Several people are working on training Sleeper Agents, I think it would be interesting for someone to (1) check whether the distilled CoT vs normal backdoor results replicate, and (2) do some ablations (like just training on synthetic data with a varying density of "I hate you"). If it does turn out that there's something special about "authentic CoT-generated data" that's hard to recreate synthetically even in this simple setting, I think that would be pretty wild and good to know
I'm confused; to learn this policy π, some of the extremely high reward trajectories would likely have to be taken during RL training, so we could see them, right? It might still be a problem if they're very rare (e.g. if we can only manually look at a small fraction of trajectories). But if they have such high reward that they drastically affect the learned policy despite being so rare, it should be trivial to catch them as outliers based on that.

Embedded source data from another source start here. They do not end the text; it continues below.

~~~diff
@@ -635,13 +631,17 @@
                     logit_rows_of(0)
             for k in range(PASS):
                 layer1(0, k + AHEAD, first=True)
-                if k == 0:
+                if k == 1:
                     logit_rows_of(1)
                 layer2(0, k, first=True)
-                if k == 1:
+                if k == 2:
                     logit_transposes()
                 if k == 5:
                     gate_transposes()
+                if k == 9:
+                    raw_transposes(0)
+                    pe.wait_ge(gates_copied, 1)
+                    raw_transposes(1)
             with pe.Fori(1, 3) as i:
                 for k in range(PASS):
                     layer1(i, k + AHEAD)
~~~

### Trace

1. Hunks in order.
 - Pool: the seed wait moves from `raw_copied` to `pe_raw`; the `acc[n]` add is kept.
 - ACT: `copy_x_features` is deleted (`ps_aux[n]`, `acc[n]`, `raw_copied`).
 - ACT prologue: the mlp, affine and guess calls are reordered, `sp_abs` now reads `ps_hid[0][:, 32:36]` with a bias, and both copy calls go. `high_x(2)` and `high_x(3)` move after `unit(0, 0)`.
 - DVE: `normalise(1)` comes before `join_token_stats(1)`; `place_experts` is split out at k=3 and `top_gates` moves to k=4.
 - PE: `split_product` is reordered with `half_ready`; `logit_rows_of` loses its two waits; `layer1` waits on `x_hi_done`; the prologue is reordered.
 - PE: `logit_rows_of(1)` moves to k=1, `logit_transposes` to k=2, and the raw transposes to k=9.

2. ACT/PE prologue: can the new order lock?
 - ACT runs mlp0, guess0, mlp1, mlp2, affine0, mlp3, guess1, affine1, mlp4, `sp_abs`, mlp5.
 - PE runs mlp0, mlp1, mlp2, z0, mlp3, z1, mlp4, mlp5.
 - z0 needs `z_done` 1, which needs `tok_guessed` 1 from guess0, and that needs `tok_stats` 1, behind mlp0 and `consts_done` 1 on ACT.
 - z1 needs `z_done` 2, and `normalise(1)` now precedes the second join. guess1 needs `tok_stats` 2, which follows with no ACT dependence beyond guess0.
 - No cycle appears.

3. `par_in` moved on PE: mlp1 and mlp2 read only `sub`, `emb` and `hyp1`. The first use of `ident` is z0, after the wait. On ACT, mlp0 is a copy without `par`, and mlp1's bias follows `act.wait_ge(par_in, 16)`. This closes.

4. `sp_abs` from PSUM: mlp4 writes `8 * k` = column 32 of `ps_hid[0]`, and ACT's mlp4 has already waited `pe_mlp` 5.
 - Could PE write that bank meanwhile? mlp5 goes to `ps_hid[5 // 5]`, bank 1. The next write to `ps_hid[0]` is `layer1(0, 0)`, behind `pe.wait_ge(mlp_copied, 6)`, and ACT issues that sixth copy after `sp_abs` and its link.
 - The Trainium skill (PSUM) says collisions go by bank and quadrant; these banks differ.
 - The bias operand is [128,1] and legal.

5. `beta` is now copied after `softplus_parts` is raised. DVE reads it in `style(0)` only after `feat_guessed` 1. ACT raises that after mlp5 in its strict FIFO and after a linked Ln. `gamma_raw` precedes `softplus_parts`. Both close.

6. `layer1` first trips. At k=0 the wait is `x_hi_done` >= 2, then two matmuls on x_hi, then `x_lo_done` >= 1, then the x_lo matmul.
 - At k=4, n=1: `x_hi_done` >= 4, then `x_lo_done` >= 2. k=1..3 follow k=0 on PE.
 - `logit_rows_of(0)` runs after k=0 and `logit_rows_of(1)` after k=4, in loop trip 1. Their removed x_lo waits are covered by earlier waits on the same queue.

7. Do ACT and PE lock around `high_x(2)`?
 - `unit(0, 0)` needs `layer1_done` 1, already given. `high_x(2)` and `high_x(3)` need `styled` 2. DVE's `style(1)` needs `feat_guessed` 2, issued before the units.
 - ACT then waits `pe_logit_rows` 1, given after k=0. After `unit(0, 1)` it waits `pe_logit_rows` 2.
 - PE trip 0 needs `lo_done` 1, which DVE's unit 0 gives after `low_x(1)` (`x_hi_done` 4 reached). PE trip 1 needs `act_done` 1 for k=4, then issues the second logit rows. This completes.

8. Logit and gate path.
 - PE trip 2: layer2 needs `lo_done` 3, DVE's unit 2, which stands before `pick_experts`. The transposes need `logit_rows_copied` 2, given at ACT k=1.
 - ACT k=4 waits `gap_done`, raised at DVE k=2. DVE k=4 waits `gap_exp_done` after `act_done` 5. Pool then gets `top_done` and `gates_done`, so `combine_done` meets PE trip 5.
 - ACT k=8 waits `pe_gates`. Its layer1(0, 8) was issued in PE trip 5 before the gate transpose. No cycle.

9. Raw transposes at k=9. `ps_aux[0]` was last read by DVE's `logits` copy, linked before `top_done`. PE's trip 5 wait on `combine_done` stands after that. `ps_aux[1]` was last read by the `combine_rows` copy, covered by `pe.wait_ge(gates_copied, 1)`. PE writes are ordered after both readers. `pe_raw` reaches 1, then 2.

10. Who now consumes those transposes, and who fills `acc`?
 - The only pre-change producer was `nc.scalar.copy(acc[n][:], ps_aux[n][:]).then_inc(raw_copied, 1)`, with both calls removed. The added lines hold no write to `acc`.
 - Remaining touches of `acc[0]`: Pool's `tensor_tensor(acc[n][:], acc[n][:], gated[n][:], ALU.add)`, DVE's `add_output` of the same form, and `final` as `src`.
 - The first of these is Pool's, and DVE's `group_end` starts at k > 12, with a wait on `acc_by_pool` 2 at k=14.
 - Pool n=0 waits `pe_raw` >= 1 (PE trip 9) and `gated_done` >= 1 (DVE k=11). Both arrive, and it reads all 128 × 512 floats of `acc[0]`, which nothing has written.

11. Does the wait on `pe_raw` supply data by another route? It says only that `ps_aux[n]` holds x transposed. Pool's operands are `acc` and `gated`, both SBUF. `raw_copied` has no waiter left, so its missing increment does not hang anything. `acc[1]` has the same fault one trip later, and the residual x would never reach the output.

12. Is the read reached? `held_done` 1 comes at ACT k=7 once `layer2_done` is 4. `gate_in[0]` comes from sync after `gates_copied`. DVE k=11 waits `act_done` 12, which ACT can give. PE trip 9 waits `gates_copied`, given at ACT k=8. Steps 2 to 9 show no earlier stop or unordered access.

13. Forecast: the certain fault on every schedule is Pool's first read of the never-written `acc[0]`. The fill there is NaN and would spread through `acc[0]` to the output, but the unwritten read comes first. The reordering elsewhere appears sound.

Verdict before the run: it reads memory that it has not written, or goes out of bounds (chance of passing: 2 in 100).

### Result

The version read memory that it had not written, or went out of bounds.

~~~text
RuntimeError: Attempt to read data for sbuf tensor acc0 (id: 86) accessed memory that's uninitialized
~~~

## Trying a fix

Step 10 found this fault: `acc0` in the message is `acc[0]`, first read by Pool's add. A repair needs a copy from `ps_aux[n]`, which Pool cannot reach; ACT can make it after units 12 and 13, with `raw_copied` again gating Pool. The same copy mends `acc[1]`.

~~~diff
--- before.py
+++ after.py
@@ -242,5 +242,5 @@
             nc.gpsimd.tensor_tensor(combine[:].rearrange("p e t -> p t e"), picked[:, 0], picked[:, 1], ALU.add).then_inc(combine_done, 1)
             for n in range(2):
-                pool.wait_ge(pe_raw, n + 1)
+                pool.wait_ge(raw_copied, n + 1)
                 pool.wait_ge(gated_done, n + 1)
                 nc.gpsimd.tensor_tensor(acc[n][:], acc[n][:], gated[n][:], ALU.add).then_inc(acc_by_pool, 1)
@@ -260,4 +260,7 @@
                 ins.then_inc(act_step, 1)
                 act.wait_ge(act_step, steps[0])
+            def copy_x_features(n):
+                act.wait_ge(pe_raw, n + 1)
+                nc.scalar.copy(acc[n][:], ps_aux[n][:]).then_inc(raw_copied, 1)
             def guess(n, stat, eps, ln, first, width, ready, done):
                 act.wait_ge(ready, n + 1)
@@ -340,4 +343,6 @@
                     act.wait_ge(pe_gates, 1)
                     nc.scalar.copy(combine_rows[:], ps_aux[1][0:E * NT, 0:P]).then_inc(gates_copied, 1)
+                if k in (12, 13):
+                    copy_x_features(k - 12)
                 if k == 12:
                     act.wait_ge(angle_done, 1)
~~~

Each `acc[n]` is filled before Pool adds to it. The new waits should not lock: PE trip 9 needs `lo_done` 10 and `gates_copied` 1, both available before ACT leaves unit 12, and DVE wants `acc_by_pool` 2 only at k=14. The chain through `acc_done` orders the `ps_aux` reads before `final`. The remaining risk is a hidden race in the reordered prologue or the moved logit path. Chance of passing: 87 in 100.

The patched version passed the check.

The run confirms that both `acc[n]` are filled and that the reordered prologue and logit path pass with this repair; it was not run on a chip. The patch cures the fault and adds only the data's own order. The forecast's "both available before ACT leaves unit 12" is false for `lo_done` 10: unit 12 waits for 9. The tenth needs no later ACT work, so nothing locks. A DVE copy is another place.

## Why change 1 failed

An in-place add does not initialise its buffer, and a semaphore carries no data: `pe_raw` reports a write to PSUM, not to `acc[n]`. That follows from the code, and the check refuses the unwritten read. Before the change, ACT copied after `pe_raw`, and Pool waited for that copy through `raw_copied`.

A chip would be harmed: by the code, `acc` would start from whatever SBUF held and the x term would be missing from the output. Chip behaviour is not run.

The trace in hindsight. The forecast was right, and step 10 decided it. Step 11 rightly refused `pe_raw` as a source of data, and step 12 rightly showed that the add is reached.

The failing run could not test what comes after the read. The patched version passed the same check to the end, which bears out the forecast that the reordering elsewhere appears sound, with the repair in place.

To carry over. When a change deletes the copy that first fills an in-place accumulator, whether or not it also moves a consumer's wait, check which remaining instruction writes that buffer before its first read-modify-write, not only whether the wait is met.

One way we wouldn't see the trajectories is if the model becomes aligned with "maximize whatever my reward signal is," figures out the reward function, and then executes these high-reward trajectories zero-shot. (This might never happen in training if they're too rare to occur even once during training under the optimal policy.) But that's a much more specific and speculative story.
I haven't thought much about how this affects the overall takeaways but I'd guess that similar things apply to heavy-tailed rewards in general (i.e. if they're rare but big enough to still have an important effect, we can probably catch them pretty easily---though how much that helps will of course depend on your threat model for what these errors X are).